Segment Open

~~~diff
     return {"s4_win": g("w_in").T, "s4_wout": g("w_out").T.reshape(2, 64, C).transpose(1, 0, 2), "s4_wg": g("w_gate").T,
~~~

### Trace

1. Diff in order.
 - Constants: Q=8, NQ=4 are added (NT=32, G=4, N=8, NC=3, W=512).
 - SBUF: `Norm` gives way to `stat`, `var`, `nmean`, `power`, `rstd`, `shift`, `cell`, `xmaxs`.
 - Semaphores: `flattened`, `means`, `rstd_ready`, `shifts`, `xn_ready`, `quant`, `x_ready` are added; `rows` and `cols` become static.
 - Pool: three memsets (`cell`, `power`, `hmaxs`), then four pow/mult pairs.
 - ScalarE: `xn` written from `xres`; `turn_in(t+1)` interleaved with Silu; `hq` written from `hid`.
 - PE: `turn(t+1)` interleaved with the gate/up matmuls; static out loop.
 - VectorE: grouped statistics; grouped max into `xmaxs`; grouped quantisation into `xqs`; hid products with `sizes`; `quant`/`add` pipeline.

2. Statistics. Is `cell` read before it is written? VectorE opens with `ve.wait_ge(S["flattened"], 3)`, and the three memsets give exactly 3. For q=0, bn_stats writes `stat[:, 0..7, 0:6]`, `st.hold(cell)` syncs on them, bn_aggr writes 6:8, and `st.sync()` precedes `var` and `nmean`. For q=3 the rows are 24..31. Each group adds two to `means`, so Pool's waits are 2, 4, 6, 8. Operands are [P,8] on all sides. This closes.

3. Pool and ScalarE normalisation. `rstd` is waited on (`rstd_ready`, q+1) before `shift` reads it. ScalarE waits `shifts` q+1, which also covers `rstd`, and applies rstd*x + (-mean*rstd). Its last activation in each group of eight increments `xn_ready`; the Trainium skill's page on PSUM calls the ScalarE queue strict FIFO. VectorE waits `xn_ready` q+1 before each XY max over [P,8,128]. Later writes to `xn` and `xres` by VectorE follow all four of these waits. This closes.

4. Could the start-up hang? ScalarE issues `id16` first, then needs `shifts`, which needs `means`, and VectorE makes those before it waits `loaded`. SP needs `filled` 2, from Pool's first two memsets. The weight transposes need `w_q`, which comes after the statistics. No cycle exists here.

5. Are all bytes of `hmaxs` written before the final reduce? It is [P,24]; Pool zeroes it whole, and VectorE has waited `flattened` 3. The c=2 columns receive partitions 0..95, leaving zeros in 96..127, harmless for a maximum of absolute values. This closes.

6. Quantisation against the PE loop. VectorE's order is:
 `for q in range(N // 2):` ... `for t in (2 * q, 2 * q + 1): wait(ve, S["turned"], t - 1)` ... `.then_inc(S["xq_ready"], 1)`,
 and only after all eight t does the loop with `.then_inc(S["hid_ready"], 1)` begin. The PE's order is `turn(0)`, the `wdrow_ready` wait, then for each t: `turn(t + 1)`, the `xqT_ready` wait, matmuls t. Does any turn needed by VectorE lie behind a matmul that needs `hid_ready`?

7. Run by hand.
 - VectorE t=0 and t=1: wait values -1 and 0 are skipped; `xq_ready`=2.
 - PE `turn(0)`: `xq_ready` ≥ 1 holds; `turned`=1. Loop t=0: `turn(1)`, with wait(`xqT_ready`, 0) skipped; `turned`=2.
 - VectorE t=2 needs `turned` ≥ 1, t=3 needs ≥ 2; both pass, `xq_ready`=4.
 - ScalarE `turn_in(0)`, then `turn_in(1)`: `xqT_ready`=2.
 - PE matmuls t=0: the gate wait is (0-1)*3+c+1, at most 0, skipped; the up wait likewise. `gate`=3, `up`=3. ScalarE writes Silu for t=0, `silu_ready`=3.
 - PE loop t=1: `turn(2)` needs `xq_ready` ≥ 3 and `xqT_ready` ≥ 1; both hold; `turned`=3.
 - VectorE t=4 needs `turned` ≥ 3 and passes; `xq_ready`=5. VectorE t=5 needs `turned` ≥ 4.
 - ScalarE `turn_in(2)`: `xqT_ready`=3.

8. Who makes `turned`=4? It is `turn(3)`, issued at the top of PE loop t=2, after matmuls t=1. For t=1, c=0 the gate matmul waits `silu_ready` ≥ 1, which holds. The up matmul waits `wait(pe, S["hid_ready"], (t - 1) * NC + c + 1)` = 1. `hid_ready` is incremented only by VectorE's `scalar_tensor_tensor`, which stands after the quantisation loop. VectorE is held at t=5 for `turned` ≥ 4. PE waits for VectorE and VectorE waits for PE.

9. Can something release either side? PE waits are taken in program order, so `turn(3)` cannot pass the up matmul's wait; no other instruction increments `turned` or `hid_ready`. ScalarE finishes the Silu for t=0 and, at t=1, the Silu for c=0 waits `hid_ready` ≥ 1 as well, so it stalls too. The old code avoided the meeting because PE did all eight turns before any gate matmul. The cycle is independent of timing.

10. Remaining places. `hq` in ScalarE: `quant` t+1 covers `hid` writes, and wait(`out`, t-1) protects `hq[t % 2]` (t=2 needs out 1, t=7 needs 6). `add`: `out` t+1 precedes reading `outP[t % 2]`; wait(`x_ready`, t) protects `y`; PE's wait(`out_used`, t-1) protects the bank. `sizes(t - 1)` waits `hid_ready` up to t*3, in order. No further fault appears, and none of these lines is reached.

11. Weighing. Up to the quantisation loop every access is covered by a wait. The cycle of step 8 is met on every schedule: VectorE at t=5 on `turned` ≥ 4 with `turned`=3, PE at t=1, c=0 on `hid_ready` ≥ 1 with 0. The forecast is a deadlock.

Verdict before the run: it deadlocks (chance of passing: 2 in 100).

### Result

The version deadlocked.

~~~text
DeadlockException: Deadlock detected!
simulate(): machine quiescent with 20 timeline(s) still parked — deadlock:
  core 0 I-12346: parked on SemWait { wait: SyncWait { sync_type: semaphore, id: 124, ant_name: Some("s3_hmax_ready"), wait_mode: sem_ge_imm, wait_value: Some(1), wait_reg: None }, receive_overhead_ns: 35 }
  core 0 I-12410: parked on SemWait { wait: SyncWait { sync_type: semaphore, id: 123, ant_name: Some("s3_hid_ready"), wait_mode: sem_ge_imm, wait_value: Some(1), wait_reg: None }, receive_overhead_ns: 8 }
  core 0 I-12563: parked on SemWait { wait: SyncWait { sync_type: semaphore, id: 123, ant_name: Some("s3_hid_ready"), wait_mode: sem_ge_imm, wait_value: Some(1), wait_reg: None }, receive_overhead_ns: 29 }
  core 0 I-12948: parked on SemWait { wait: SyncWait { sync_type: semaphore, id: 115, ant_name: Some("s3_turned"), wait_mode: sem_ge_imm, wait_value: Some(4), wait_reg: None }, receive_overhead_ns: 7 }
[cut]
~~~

Segment Closed

-- Directions --
From the line holding "simulate(): machine quiescent" to the last line of the entries above, restate each line exactly; include both ends and omit everything else.

-- Exercise response --
simulate(): machine quiescent with 20 timeline(s) still parked — deadlock:
  core 0 I-12346: parked on SemWait { wait: SyncWait { sync_type: semaphore, id: 124, ant_name: Some("s3_hmax_ready"), wait_mode: sem_ge_imm, wait_value: Some(1), wait_reg: None }, receive_overhead_ns: 35 }
  core 0 I-12410: parked on SemWait { wait: SyncWait { sync_type: semaphore, id: 123, ant_name: Some("s3_hid_ready"), wait_mode: sem_ge_imm, wait_value: Some(1), wait_reg: None }, receive_overhead_ns: 8 }
  core 0 I-12563: parked on SemWait { wait: SyncWait { sync_type: semaphore, id: 123, ant_name: Some("s3_hid_ready"), wait_mode: sem_ge_imm, wait_value: Some(1), wait_reg: None }, receive_overhead_ns: 29 }
  core 0 I-12948: parked on SemWait { wait: SyncWait { sync_type: semaphore, id: 115, ant_name: Some("s3_turned"), wait_mode: sem_ge_imm, wait_value: Some(4), wait_reg: None }, receive_overhead_ns: 7 }
[cut]
~~~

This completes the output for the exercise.